本コラムシリーズ「オランダの窓、働き方と育て方の小話」では、当社オランダ拠点が収集している欧州の教育や働き方に関する情報の中から、コラム担当がピックアップしたトピックをご紹介していきます。
<第3回>
9月も終わりに近づき、上半期の評価が行われたり、下半期の取組みに向けて準備したりする時期ですね。ビジネスパーソンにとって、働き方や生活リズムを意識する機会が増えるかもしれません。
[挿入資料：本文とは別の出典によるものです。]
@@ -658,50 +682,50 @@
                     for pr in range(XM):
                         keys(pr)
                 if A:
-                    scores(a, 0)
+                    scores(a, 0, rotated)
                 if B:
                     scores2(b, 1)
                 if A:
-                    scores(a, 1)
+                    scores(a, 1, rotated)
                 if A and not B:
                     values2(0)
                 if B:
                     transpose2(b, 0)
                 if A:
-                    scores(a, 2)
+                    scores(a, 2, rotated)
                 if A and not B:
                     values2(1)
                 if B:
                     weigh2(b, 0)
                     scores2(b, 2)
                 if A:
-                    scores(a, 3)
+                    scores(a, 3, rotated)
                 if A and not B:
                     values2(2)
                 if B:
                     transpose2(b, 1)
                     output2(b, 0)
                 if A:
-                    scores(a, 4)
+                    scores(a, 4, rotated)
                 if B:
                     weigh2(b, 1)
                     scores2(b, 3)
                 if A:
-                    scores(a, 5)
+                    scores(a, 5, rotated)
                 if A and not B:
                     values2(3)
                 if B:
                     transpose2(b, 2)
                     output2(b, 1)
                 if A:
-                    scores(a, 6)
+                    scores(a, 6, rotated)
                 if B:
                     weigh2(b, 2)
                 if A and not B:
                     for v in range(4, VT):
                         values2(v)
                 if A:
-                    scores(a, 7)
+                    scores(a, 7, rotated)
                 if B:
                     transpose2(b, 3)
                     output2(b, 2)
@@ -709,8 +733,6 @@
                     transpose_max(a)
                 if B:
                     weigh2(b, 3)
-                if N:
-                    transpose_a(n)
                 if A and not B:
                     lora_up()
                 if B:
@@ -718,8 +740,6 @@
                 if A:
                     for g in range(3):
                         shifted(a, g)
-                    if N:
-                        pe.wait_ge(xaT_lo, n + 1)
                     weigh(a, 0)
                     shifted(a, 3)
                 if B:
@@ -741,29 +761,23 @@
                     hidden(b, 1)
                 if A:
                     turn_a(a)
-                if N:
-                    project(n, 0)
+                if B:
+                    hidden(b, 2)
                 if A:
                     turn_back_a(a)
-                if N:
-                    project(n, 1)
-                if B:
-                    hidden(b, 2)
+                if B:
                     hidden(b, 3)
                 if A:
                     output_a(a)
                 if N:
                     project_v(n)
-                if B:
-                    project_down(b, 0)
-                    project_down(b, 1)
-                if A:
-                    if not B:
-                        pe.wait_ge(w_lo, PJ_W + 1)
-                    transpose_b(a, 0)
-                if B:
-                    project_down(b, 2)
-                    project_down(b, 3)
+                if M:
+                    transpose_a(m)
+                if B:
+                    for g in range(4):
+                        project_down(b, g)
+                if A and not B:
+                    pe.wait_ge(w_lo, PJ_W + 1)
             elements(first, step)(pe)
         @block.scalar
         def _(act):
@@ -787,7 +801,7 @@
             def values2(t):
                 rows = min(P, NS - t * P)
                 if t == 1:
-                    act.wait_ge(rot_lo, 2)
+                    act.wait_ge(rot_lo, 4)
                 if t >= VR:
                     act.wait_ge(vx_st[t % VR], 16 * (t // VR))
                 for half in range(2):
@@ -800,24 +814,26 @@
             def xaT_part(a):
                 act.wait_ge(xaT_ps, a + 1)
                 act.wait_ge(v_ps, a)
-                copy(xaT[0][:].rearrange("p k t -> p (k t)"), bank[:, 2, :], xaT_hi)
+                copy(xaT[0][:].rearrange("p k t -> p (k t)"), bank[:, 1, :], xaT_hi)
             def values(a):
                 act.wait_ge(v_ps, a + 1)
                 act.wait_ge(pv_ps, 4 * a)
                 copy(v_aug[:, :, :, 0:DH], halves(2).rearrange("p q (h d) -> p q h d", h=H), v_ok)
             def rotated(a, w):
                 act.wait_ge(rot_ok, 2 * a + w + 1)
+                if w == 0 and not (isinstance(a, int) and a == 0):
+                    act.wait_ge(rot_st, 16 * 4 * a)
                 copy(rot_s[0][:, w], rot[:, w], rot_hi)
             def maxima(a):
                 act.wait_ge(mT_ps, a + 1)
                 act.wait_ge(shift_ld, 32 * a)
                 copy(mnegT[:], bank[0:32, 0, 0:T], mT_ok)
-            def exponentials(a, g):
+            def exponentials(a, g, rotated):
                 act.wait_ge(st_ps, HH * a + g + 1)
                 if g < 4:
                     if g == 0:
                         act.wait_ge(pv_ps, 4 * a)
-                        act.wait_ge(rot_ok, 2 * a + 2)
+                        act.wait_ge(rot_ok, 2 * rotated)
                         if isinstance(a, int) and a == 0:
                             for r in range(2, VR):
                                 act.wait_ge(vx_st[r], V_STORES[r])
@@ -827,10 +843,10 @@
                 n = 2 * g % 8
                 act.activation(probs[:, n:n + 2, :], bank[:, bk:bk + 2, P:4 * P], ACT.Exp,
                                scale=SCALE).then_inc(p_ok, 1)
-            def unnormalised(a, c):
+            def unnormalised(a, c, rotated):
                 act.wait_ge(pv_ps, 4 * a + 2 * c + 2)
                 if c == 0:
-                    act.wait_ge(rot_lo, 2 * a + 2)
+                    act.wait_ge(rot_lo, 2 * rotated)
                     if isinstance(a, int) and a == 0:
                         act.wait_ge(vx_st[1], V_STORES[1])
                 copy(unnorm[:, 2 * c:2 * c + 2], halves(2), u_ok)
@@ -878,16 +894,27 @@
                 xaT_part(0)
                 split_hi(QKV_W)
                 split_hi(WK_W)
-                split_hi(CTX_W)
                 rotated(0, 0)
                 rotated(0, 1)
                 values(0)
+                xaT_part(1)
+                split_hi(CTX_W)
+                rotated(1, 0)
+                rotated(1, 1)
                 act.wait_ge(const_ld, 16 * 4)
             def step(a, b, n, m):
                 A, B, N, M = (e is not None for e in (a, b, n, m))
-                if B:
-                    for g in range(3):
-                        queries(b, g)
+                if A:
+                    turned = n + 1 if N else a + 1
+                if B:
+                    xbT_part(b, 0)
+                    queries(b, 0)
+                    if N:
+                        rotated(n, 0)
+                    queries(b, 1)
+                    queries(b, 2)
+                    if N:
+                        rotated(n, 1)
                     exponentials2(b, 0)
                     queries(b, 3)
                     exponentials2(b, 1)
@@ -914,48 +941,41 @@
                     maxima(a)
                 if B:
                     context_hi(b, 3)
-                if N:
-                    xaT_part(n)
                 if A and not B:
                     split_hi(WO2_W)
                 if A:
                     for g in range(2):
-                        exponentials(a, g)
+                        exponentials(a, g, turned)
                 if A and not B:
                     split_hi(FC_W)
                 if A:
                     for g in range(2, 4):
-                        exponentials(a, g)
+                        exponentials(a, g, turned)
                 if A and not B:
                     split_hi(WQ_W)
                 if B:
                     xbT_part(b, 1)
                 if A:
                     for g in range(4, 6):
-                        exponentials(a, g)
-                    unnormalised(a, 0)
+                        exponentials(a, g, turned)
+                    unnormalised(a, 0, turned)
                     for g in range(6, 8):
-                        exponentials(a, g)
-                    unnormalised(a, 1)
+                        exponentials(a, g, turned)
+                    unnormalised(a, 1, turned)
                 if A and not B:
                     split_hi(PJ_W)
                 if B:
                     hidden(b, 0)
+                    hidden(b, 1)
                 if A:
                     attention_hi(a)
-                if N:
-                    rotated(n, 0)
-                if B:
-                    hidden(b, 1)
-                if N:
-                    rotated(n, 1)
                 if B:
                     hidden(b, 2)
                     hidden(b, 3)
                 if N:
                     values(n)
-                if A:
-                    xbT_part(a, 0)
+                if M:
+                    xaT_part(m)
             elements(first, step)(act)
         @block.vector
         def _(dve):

オランダの街では17時から17時半の間にオフィスが一斉に閉まり、街のお店もほぼ同時に閉店します。同僚と仕事終わりの1杯を楽しむ人々も、あまり遅くならないようサクッと切り上げて帰宅します(もちろん大きなプロジェクトの打ち上げなど、例外もありますが)。子育ては夫婦間で働き方を調整しながら、協力して行っている家庭が多いです。保育園に子どもを週5日預けることはほとんどなく、夫婦ともに週4日勤務で平日1日ずつ子どもの世話をするスタイルも一般的。これなら、働きざかりのパパママも親子の時間を確保しやすいですね。近くに祖父母が住んでいれば、曜日を決めて祖父母に預ける場合もあります。休暇や週末の予定は、子どもが大きくても家族優先が基本。そして休暇が終わると、次の旅行の計画を立てるなど、休暇を楽しみに日々の生活を送っているのです。
こうした生活リズムは、オランダがビジネスパーソンのメンタルヘルスや、生活の満足度において世界最高水準であることにつながっています。職場でも、柔軟な勤務制度や有給取得の奨励、心理的安全性を重視したチーム運営、カウンセラーやコーチの活用など、心身の健康を支える取り組みが進んでいます。
例えば、あるIT企業では、社員が勤務時間を柔軟に設定できる制度と並行して、業務負荷やメンタルのコンディションチェックを定期的に行う仕組みを導入。従業員は自分の生活リズムに合わせながら効率的に働き、家族や趣味の時間も大切にできます。また、ある製造業の現場では、チーム単位で休暇や勤務時間を調整し、互いの家庭やプライベートを尊重する文化が根付いています。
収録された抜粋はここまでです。